Calling the simple RPC GetFeature
is nearly as straightforward as calling a local asynchronous method.
$point = new examples\Point(); $point->setLatitude(409146138); $point->setLongitude(-746188906); list($feature, $status) = $client->GetFeature($point)->wait();
As you can see, we create and populate a request object, i.e. an examples\Point
object. Then, we call the method on the stub, passing it the request object. If there is no error, then we can read the response information from the server from our response object, i.e. an examples\Feature
object.
print sprintf("Found %s \n at %f, %f\n", $feature->getName(), $feature->getLocation()->getLatitude() / COORD_FACTOR, $feature->getLocation()->getLongitude() / COORD_FACTOR);
Now let's look at our streaming methods. Here's where we call the server-side streaming method ListFeatures
, which returns a stream of geographical Feature
s:
$lo_point = new examples\Point(); $hi_point = new examples\Point(); $lo_point->setLatitude(400000000); $lo_point->setLongitude(-750000000); $hi_point->setLatitude(420000000); $hi_point->setLongitude(-730000000); $rectangle = new examples\Rectangle(); $rectangle->setLo($lo_point); $rectangle->setHi($hi_point); $call = $client->ListFeatures($rectangle); // an iterator over the server streaming responses $features = $call->responses(); foreach ($features as $feature) { // process each feature } // the loop will end when the server indicates there is no more responses to be sent.
The $call->responses()
method call returns an iterator. When the server sends a response, a $feature
object will be returned in the foreach
loop, until the server indiciates that there will be no more responses to be sent.

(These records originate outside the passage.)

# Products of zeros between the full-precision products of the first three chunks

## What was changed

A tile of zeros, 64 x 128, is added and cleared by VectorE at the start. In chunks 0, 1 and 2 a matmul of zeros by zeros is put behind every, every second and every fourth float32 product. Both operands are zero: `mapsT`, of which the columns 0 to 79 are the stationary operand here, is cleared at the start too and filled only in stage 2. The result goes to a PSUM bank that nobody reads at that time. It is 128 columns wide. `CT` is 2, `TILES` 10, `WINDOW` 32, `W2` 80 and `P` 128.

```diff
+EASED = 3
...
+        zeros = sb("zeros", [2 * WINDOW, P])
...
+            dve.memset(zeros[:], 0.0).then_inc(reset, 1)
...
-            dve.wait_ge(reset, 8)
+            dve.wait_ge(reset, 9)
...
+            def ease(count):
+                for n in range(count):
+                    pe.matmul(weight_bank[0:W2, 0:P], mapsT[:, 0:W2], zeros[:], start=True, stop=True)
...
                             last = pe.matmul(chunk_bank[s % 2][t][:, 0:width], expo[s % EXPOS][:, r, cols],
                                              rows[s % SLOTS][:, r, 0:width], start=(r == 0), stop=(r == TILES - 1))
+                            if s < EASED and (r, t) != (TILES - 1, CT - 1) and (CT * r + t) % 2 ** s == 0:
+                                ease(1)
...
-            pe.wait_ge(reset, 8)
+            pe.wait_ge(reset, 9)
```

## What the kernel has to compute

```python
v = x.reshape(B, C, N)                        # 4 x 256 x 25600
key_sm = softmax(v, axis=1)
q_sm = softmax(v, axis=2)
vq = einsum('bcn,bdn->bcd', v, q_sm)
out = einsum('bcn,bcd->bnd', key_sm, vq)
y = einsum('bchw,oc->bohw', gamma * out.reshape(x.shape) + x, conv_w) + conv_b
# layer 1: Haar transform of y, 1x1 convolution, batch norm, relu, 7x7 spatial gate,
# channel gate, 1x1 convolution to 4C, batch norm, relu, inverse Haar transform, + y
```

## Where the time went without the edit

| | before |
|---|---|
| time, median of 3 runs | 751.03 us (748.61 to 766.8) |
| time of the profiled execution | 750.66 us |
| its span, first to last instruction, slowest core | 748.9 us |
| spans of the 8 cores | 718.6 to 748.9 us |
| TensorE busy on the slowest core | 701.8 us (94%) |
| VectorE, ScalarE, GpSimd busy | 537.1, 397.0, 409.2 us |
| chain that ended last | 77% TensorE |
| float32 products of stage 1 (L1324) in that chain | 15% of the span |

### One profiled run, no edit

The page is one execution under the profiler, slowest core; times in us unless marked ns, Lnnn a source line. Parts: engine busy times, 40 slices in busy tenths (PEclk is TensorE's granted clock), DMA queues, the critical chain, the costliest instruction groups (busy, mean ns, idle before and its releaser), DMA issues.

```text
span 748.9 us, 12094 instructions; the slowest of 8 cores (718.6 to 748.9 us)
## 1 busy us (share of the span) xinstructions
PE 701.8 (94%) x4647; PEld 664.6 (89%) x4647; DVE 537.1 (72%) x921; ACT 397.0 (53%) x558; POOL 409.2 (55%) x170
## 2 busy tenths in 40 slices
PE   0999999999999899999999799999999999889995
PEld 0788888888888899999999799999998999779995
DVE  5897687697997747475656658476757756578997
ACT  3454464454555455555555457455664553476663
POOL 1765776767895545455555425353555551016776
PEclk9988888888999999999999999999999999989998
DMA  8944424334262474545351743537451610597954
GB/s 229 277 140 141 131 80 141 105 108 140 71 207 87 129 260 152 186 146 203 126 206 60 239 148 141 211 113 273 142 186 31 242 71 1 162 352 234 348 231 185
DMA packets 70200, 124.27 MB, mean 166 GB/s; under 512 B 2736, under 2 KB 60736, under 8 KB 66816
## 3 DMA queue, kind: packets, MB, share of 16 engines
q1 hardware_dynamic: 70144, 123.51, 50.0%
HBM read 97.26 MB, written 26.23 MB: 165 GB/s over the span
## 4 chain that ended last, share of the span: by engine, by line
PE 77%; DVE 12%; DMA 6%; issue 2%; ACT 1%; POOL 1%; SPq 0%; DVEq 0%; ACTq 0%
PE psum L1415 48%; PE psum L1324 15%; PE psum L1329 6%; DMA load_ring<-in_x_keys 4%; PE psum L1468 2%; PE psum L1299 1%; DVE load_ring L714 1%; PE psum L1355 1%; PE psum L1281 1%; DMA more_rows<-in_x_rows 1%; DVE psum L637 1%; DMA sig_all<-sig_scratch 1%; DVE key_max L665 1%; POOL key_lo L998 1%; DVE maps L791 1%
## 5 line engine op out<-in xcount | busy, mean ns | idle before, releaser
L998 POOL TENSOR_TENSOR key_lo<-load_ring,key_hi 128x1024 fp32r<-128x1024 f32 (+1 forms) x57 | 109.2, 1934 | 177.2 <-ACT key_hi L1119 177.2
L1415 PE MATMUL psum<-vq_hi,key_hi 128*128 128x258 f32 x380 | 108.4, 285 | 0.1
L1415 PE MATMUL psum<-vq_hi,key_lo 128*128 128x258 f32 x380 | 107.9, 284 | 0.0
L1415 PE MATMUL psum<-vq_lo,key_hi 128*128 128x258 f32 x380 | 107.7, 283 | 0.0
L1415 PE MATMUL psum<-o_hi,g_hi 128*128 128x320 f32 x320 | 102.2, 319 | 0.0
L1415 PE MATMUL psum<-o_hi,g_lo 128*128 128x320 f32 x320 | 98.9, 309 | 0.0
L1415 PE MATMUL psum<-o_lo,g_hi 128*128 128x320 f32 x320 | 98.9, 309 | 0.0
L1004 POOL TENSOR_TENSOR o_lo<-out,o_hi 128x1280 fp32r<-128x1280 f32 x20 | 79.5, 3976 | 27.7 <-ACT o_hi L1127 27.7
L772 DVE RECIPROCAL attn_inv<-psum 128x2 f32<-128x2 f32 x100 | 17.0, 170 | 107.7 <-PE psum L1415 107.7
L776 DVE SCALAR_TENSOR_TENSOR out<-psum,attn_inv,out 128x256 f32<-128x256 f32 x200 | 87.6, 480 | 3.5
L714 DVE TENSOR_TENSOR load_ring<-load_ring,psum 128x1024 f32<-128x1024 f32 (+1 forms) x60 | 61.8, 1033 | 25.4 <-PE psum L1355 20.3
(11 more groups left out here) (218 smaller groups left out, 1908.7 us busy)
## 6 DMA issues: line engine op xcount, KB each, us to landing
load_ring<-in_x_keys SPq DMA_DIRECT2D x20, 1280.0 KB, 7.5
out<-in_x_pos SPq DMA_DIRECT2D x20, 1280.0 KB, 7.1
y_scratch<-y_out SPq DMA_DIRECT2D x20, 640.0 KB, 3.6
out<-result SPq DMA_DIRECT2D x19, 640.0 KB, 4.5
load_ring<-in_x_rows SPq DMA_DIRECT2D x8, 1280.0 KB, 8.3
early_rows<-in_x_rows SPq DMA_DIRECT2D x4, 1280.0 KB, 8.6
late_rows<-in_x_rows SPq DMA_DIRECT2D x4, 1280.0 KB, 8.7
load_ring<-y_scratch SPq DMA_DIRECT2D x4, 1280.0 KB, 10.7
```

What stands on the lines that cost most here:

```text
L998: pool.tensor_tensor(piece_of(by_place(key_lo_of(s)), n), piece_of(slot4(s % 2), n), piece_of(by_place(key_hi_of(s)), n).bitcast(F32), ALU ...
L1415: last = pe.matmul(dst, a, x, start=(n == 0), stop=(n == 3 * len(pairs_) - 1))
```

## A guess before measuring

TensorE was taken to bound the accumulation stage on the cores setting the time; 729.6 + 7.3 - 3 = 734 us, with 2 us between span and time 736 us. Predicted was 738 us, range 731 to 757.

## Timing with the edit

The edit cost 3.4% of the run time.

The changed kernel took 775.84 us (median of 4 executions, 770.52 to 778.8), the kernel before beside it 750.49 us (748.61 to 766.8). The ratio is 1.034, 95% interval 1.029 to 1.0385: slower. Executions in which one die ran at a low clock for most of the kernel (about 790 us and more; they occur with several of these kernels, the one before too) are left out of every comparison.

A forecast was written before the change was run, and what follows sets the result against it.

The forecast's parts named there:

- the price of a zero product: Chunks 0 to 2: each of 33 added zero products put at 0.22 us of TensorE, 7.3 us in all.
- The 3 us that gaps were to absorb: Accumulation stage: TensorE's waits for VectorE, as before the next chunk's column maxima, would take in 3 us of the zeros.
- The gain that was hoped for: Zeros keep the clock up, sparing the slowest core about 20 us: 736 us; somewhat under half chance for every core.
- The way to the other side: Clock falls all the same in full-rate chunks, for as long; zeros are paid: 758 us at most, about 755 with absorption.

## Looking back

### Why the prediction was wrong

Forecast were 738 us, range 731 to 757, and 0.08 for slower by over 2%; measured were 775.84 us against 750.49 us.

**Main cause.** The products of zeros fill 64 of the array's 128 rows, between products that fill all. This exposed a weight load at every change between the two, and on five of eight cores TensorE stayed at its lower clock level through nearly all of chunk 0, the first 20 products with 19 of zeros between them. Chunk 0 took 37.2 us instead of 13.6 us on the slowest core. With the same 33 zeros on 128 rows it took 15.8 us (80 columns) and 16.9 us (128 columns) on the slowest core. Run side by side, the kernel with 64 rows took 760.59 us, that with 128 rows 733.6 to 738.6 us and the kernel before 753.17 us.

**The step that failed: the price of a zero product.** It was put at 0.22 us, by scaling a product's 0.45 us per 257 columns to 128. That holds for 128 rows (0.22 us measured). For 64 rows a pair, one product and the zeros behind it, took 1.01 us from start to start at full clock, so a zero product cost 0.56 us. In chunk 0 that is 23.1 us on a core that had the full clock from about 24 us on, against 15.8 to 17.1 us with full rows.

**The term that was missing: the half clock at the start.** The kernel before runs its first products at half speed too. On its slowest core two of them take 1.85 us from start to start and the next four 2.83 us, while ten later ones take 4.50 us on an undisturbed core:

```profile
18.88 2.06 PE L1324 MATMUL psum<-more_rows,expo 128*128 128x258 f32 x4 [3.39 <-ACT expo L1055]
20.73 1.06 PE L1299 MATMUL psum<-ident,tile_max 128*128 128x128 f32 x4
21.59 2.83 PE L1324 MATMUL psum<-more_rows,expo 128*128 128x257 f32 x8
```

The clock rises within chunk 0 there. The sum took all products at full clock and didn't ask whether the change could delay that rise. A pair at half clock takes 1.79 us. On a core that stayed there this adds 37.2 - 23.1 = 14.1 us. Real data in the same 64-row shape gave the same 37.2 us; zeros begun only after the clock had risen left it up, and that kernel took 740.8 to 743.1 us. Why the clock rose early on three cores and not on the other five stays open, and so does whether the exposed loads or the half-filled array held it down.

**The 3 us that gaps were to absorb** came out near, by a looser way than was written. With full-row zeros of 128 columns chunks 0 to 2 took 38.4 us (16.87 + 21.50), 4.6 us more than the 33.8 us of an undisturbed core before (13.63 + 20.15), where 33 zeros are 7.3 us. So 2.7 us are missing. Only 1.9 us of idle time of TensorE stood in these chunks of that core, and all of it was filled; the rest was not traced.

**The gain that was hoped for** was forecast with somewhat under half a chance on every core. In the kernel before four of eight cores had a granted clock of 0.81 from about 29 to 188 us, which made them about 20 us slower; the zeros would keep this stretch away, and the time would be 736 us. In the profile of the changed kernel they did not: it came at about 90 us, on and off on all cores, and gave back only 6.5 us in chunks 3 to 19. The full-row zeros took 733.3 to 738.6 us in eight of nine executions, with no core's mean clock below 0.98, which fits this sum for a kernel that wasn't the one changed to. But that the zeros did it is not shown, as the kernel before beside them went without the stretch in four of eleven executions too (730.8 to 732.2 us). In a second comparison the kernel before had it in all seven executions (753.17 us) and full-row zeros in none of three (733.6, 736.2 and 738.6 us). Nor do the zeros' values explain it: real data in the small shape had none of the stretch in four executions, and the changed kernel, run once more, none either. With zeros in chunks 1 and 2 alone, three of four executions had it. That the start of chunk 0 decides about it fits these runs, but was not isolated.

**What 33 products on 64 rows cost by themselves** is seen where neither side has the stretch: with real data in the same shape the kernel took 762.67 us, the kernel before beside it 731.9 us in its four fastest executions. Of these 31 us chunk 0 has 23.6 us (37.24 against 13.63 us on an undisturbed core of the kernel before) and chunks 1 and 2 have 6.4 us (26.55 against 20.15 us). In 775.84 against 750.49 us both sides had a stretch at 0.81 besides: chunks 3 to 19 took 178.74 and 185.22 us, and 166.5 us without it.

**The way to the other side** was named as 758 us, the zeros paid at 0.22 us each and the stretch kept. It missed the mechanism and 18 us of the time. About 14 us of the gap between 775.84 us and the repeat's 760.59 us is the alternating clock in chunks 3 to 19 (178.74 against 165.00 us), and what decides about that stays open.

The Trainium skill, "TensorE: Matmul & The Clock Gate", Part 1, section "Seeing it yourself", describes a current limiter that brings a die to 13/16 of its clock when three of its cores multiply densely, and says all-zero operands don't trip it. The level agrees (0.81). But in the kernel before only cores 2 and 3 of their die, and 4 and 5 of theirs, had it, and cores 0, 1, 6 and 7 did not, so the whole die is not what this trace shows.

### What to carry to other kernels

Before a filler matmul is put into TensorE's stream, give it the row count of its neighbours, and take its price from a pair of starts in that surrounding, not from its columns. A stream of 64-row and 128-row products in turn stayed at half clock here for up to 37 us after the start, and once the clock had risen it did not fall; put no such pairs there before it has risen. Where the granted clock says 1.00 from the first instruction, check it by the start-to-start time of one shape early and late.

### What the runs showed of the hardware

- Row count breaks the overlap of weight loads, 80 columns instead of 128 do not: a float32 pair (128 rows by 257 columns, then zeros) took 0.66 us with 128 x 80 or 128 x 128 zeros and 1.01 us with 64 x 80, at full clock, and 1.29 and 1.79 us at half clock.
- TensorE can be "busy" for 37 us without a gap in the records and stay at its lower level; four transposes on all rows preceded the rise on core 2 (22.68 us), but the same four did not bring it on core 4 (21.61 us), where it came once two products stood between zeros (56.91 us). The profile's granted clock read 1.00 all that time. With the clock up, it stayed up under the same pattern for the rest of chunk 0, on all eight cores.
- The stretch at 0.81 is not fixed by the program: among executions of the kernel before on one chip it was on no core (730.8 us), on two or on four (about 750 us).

The client-side streaming method RecordRoute
is similar, except there we pass the method an iterator and get back a examples\RouteSummary
.
$points_iter = function($db) { for ($i = 0; $i < $num_points; $i++) { $point = new examples\Point(); $point->setLatitude($lat); $point->setLongitude($long); yield $point; } }; // $points_iter is an iterator simulating client streaming list($route_summary, $status) = $client->RecordRoute($points_iter($db))->wait();
Finally, let's look at our bidirectional streaming RPC routeChat()
. In this case, we just pass a context to the method and get back a BidiStreamingCall
stream object, which we can use to both write and read messages.
$call = $client->RouteChat();
To write messages from the client:
foreach ($notes as $n) { $route_note = new examples\RouteNote(); $call->write($route_note); } $call->writesDone();
To read messages from the server:
while ($route_note_reply = $call->read()) { // process $route_note_reply }
Each side will always get the other's messages in the order they were written, both the client and server can read and write in any order — the streams operate completely independently.